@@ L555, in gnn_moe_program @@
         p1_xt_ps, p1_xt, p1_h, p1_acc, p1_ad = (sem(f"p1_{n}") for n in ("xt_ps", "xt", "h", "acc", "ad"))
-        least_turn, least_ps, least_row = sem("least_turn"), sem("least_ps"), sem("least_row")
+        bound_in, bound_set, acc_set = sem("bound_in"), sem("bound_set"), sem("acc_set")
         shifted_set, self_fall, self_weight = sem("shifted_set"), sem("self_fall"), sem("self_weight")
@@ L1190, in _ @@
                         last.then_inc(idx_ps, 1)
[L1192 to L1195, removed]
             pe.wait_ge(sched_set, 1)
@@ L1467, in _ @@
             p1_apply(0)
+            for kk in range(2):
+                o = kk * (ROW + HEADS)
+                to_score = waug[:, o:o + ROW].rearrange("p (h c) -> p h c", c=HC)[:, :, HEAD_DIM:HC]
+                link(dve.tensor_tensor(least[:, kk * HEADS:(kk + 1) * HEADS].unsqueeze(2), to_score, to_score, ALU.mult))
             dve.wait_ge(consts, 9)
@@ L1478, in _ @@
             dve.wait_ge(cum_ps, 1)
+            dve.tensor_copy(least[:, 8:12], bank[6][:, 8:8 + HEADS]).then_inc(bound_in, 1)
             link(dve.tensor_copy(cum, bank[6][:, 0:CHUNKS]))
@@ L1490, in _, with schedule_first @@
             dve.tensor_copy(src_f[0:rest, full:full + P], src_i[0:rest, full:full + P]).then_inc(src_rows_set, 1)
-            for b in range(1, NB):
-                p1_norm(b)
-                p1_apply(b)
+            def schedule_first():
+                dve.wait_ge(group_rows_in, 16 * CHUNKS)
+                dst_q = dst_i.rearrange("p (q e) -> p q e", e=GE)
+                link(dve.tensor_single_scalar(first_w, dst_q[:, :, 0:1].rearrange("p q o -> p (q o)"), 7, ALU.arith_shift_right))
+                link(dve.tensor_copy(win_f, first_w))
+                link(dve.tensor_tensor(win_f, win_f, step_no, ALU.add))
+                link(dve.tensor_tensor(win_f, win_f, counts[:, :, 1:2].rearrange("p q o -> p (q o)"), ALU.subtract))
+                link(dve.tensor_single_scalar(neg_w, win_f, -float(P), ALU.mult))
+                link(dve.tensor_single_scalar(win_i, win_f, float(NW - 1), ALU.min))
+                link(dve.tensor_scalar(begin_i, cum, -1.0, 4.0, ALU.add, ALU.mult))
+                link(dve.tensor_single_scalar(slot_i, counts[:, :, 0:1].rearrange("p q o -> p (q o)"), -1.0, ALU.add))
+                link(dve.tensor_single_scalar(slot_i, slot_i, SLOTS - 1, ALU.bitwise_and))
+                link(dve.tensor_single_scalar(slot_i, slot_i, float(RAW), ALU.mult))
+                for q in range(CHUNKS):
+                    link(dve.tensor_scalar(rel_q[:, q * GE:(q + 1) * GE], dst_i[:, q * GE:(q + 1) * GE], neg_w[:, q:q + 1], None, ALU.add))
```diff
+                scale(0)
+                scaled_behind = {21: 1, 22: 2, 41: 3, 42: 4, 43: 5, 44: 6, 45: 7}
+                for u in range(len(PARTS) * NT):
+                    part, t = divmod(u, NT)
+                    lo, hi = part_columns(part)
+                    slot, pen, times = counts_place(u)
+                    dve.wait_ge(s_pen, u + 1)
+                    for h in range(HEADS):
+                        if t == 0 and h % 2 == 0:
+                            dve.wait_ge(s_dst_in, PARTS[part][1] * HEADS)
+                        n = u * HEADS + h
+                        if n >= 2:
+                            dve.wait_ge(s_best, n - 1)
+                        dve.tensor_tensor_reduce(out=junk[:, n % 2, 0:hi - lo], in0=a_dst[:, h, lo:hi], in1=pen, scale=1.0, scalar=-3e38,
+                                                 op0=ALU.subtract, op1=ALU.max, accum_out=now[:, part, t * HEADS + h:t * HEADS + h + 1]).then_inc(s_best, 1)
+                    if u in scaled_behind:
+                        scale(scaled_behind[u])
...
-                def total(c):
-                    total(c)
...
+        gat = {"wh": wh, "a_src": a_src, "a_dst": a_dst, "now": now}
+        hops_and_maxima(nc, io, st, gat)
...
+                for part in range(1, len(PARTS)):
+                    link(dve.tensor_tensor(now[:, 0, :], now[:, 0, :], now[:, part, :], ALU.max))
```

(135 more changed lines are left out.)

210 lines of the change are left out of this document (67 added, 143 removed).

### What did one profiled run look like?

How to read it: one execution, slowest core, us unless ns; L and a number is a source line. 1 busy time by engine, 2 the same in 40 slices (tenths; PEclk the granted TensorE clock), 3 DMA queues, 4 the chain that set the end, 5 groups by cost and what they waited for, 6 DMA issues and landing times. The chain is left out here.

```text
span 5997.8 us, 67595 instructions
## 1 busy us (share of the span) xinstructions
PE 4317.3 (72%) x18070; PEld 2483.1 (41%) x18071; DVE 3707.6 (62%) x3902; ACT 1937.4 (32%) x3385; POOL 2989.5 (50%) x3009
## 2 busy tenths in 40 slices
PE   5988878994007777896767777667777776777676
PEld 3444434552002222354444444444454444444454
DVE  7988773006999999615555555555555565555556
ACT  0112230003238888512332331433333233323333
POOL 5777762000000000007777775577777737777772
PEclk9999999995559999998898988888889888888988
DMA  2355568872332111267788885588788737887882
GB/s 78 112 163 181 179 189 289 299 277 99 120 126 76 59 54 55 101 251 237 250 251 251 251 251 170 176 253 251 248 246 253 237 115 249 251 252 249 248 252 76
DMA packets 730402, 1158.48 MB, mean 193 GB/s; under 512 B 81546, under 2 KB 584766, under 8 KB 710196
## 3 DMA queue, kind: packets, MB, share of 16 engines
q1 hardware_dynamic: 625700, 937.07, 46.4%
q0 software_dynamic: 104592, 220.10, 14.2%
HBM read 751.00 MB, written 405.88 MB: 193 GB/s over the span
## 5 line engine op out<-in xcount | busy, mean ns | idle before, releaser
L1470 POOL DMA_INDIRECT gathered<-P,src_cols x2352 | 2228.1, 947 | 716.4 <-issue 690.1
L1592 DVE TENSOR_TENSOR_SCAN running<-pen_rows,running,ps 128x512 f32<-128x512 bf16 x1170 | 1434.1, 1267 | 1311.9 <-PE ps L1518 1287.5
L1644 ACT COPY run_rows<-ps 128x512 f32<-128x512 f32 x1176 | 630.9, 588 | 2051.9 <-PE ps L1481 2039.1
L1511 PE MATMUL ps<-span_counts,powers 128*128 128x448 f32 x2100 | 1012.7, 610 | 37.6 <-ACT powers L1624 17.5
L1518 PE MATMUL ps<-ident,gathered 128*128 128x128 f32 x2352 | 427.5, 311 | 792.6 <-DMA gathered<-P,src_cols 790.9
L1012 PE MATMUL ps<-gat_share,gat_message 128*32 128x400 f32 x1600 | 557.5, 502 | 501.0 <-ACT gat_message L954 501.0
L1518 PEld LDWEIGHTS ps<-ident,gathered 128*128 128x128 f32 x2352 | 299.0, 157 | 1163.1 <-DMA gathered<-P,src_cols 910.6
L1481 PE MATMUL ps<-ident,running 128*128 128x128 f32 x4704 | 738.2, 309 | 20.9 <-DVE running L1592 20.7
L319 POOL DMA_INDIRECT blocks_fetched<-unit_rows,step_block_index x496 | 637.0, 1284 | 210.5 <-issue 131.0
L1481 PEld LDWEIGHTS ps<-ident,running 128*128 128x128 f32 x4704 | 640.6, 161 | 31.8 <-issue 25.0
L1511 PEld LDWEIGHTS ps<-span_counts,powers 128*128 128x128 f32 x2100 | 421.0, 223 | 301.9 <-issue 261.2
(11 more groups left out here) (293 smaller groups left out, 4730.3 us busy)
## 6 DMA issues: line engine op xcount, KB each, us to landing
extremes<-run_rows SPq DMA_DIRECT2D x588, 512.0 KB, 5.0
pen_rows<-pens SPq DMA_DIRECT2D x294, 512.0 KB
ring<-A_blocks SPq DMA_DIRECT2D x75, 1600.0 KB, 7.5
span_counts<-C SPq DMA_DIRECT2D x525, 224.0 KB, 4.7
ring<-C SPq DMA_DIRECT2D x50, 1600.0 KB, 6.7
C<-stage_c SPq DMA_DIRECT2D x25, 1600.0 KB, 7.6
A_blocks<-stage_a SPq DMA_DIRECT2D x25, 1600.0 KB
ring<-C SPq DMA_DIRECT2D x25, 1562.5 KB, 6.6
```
--*--
• [TASK DIRECTIONS]
Lines in the records above that contain the word "ident" need to be counted; the reply is that number and nothing else.

• [WRITTEN ANSWER]
4